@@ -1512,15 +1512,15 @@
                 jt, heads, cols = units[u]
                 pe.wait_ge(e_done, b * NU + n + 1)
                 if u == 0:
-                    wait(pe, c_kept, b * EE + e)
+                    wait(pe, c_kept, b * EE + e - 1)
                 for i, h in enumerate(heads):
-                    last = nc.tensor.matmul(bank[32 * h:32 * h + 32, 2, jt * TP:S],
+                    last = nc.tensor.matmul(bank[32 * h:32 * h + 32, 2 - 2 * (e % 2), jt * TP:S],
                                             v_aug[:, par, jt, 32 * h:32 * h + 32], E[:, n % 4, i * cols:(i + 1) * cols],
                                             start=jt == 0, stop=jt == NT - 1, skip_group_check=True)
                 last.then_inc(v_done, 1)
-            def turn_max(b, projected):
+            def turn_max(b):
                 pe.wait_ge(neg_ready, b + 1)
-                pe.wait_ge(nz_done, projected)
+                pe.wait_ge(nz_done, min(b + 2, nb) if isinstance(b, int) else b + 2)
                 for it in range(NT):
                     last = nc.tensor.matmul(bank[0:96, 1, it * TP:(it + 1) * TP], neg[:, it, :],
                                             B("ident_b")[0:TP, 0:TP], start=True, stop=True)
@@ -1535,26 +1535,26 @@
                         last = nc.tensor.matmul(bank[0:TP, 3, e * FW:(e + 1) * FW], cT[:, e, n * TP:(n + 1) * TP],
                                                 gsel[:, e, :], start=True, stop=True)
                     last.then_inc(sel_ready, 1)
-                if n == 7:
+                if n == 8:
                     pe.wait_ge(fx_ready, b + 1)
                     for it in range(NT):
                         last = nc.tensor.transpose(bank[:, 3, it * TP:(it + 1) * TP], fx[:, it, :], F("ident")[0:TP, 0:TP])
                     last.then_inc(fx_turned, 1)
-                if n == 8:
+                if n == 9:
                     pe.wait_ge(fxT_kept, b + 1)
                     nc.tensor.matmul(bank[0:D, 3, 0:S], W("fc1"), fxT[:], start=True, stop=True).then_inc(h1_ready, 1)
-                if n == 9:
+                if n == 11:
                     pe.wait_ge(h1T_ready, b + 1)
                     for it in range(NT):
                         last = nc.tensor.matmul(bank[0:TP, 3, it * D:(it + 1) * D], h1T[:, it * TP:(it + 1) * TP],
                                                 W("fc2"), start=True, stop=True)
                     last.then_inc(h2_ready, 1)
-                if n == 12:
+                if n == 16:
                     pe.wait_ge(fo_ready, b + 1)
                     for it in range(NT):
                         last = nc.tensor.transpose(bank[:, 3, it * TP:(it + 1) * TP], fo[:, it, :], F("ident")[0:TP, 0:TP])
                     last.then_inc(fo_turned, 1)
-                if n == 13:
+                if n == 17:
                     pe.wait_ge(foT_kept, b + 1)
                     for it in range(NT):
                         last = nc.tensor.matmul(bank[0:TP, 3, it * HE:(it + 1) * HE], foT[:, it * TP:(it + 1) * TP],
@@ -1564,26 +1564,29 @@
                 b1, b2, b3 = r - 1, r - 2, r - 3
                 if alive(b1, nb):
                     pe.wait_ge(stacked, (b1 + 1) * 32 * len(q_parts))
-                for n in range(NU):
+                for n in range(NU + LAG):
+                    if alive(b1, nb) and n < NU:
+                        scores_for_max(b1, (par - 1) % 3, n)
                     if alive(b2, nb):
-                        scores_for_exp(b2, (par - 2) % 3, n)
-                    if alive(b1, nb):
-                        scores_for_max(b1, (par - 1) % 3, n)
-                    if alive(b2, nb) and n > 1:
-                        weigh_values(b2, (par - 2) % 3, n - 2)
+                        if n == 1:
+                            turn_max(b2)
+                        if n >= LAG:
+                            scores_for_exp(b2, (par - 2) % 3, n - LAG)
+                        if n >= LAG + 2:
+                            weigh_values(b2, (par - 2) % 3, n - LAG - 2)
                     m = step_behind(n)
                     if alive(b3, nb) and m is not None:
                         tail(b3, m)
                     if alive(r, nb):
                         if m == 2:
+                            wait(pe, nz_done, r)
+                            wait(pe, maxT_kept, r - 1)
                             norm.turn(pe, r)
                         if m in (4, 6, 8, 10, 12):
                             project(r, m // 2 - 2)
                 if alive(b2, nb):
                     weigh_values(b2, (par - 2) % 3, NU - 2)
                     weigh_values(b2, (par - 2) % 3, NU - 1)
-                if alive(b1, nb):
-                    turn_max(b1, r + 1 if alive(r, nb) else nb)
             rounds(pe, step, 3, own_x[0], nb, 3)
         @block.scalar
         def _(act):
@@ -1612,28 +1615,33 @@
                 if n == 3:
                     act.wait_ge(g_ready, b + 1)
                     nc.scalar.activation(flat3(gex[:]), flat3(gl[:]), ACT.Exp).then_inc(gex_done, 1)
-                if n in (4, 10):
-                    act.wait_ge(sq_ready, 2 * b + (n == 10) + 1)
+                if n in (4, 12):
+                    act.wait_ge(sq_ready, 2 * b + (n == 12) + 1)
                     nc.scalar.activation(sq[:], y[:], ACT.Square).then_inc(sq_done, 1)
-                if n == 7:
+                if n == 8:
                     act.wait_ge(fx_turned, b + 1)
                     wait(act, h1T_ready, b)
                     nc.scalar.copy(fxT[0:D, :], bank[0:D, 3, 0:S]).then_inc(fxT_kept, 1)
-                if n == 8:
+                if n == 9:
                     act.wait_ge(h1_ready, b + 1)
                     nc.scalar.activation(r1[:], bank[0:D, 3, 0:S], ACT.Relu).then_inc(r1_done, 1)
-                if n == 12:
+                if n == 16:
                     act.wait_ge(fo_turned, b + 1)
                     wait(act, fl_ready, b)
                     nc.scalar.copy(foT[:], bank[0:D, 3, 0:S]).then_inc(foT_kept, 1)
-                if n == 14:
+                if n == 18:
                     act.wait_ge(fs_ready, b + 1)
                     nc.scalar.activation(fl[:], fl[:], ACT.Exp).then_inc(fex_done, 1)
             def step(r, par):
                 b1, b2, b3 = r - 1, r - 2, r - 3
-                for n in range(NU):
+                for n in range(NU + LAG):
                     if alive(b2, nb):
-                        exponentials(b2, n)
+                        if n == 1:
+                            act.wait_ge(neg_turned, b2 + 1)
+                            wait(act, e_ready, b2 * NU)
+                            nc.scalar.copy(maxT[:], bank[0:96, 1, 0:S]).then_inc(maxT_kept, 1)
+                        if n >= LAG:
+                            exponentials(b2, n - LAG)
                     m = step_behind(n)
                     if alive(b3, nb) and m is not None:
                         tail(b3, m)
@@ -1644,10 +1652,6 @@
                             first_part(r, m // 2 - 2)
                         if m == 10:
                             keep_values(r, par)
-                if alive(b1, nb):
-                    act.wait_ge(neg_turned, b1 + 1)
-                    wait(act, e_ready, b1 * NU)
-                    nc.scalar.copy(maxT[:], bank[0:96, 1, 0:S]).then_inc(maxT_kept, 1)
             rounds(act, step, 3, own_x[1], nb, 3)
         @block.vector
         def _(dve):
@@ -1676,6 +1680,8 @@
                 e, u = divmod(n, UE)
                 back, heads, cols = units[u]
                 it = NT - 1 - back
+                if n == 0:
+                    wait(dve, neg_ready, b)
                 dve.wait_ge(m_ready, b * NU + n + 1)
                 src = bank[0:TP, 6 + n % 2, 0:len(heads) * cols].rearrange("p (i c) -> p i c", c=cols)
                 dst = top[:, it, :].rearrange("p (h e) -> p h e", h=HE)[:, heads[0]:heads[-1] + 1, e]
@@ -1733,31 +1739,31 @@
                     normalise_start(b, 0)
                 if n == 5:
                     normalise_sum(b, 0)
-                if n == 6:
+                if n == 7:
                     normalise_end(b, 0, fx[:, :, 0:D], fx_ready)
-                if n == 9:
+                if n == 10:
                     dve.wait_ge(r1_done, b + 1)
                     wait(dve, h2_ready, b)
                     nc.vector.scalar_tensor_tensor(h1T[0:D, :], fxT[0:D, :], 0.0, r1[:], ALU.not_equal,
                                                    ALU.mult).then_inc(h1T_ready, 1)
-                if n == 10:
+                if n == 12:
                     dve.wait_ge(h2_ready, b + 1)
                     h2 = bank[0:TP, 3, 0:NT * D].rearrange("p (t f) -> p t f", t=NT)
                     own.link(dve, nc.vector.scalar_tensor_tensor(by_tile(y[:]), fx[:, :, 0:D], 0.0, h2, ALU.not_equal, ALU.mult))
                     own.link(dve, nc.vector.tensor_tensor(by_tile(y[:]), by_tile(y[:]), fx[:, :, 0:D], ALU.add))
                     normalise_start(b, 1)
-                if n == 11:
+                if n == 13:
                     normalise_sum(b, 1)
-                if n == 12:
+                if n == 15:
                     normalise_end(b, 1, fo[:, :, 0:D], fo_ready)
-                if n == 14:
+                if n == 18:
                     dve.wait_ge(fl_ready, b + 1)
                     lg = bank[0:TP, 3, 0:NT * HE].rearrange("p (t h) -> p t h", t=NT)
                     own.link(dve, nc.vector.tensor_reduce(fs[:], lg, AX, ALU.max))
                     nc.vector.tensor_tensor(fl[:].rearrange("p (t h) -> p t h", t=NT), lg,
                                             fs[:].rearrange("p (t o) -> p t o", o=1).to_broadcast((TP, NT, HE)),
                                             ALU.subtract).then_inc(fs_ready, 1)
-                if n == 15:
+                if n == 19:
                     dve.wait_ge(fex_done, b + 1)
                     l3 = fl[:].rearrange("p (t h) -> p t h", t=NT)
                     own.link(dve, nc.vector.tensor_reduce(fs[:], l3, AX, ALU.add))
=======
• _ACTIVITY_:
Out of the records above, pull each line containing the word "projected".

• _WRITTEN ANSWER_:
-            def turn_max(b, projected):
-                pe.wait_ge(nz_done, projected)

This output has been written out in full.